If it is expected, what is the recommended architecture for this use case?

Specifically:

  1. Can Vercel Authentication preserve the original host when the request comes through a rewrite?
  2. Is there a supported way to protect Project B while keeping the browser URL on Project A?
  3. Is using x-vercel-protection-bypass from a server-side proxy in Project A the recommended approach?
  4. Can this be done with Vercel rewrites directly, or does it require a Route Handler / Middleware / custom reverse proxy?

Project information

  • Framework: Next.js
  • Hosting: Vercel
  • Architecture: Multi-Zone
  • Project A: public/root project with the user-facing custom domain
  • Project B: destination zone mounted behind Project A via rewrite
  • Environment: Preview and Production
  • Vercel Authentication / Deployment Protection:
    • Disabled on Project B: rewrite works and the browser stays on Project A’s domain
    • Enabled on Project B: browser is redirected to Project B’s domain during authentication

Security concern

A possible workaround is to disable Vercel Authentication on Project B and only protect Project A.

However, if Project B is not protected, then Project B’s preview/deployment URLs may be directly accessible by anyone who knows the URL.

So I am looking for a setup where:

Access through Project A -> allowed after authentication
Direct access to Project B preview/deployment URL -> protected
Browser URL -> always remains on Project A's domain

Hi ya2s,

I’d treat this as a limitation of combining a plain Multi-Zone rewrite with Vercel Authentication on the destination project.

A rewrite can keep the browser URL on Project A for normal traffic, but once Project B’s Deployment Protection challenges the request, the auth flow belongs to Project B. That means the redirect/cookie flow can reasonably end up on Project B’s deployment/custom domain instead of staying fully masked behind Project A.

For the architecture you want, I don’t think a vercel.json rewrite alone is the right layer, because it can’t safely attach a private bypass secret or manage the auth flow for the destination.
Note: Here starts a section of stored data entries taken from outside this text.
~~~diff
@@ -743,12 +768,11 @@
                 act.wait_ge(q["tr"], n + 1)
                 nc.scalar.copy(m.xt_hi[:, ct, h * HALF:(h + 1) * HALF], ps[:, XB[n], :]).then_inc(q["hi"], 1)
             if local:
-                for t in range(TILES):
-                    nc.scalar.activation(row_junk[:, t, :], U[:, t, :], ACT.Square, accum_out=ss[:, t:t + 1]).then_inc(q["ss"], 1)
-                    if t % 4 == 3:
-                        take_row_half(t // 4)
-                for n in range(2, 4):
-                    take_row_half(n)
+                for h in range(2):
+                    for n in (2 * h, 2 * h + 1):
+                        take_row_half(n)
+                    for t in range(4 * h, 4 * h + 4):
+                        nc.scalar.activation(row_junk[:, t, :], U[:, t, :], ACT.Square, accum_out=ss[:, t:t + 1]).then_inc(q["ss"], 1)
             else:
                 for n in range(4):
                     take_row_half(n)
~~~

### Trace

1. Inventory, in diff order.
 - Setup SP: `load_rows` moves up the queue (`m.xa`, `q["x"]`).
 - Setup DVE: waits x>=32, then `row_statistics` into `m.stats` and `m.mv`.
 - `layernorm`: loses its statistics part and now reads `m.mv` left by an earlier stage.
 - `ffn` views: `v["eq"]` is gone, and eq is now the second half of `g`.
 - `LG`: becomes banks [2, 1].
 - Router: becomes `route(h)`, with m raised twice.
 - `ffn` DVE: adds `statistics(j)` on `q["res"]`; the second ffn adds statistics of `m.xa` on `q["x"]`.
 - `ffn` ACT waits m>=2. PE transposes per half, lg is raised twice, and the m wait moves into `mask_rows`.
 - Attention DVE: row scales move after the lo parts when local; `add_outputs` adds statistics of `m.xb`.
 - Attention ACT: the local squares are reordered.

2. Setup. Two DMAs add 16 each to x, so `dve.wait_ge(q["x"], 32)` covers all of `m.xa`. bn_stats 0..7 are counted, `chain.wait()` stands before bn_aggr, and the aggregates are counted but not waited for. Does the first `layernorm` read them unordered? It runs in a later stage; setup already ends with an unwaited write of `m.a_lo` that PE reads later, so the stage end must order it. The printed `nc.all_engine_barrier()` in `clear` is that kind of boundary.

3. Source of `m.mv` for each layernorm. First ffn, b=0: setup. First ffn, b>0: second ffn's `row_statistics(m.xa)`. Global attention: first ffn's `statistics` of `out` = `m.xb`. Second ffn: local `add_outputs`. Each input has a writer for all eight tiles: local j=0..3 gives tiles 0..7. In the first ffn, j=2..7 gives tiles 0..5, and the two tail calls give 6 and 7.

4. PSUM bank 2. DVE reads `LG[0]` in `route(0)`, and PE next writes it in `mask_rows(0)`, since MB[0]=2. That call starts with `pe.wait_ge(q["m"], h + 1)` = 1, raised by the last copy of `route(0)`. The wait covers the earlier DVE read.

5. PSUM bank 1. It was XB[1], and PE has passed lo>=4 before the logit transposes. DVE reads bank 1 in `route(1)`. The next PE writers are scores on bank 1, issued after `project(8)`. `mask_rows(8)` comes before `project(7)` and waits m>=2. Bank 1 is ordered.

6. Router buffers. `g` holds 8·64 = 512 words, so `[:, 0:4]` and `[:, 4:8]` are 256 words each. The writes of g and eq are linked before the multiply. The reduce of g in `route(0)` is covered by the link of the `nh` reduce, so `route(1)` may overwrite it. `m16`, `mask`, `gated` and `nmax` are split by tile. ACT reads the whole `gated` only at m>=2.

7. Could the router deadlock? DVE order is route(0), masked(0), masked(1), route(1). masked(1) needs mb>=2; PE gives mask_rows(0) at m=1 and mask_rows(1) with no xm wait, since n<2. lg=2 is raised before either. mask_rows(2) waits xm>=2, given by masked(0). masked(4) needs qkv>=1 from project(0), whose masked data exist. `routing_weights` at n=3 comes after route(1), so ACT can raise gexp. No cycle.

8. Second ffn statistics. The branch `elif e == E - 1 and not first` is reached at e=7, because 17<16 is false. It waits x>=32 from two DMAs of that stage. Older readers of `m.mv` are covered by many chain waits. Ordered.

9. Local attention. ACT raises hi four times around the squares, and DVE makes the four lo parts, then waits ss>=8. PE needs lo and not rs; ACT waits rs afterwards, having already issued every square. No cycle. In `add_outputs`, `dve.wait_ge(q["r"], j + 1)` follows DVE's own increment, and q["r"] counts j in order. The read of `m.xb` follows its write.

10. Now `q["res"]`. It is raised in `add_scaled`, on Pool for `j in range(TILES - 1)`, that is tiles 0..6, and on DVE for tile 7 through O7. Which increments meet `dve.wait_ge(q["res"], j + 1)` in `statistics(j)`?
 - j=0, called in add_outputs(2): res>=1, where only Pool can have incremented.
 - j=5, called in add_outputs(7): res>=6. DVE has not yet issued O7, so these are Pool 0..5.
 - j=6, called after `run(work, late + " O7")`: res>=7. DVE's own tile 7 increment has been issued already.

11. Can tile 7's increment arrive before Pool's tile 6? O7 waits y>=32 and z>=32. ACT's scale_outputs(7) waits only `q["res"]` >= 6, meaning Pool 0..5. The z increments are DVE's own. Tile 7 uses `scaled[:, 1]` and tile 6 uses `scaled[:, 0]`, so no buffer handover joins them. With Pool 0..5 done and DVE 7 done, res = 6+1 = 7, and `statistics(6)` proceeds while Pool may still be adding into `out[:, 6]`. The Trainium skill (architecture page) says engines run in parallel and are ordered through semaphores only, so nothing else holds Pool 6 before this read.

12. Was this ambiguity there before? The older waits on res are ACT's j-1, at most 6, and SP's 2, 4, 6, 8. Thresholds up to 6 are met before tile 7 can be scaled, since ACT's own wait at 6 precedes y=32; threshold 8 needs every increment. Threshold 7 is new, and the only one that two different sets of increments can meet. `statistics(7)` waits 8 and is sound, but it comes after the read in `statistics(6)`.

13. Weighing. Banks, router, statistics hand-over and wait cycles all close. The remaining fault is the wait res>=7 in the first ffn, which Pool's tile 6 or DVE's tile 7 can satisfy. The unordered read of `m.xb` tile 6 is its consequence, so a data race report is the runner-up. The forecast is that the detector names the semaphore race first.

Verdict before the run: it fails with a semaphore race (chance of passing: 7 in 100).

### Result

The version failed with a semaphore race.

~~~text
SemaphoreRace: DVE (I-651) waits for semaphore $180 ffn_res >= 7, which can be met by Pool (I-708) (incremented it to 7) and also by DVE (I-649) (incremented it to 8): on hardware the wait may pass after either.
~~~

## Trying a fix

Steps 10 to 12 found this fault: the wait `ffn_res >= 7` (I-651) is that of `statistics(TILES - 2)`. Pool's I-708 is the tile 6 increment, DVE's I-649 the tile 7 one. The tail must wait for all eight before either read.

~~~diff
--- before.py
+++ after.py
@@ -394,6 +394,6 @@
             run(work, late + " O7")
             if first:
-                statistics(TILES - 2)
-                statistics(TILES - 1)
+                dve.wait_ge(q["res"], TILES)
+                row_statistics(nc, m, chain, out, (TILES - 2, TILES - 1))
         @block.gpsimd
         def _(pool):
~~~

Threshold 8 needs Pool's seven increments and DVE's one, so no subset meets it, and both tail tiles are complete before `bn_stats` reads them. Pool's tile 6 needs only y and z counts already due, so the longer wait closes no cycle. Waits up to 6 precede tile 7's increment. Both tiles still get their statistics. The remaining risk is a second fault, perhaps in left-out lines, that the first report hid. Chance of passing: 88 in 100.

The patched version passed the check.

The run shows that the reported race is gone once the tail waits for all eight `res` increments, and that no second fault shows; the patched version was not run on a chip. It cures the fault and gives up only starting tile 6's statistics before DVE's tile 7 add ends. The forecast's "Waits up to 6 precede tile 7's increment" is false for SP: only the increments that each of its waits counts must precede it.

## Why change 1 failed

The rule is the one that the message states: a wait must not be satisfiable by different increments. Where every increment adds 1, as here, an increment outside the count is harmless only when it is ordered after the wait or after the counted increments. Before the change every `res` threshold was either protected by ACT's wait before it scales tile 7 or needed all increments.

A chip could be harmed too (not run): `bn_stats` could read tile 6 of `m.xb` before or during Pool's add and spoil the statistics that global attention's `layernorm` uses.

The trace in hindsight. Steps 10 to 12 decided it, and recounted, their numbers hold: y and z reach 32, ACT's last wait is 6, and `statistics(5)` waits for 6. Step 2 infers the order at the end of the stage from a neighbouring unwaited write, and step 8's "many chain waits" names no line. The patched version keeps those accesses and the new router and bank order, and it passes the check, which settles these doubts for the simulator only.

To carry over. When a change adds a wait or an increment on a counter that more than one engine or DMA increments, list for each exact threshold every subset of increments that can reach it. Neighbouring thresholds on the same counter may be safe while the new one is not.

I’d consider one of these patterns instead:

  1. Put the user-facing protection at Project A, and do not expose Project B as a user entry point. This is simplest, but only works if direct Project B deployment URLs being reachable is acceptable or separately handled.

  2. Use app-level auth shared by both zones, rather than Vercel Authentication on Project B. That keeps the multi-zone routing model clean because both apps decide access based on the same session/cookie/auth provider.

  3. If Project A must be the only entry point and Project B must stay protected, use a real server-side proxy in Project A and send Project B’s Protection Bypass for Automation header from the server only:

await fetch("https://b.example.com/some-path", {
  headers: {
    "x-vercel-protection-bypass": process.env.VERCEL_AUTOMATION_BYPASS_SECRET!,
  },
})

I would not put x-vercel-protection-bypass in a client-visible URL or static rewrite destination, because that would expose the bypass secret. Keep it in a server-only environment variable.

The main tradeoff is that proxying a whole Next.js zone through a Route Handler can get messy with assets, streaming, cookies, redirects, and relative URLs. If Project B is a full app zone, I’d lean toward shared app-level auth across zones. If Project B is mostly API/routes or a smaller internal surface, the server-side proxy + bypass header is more reasonable.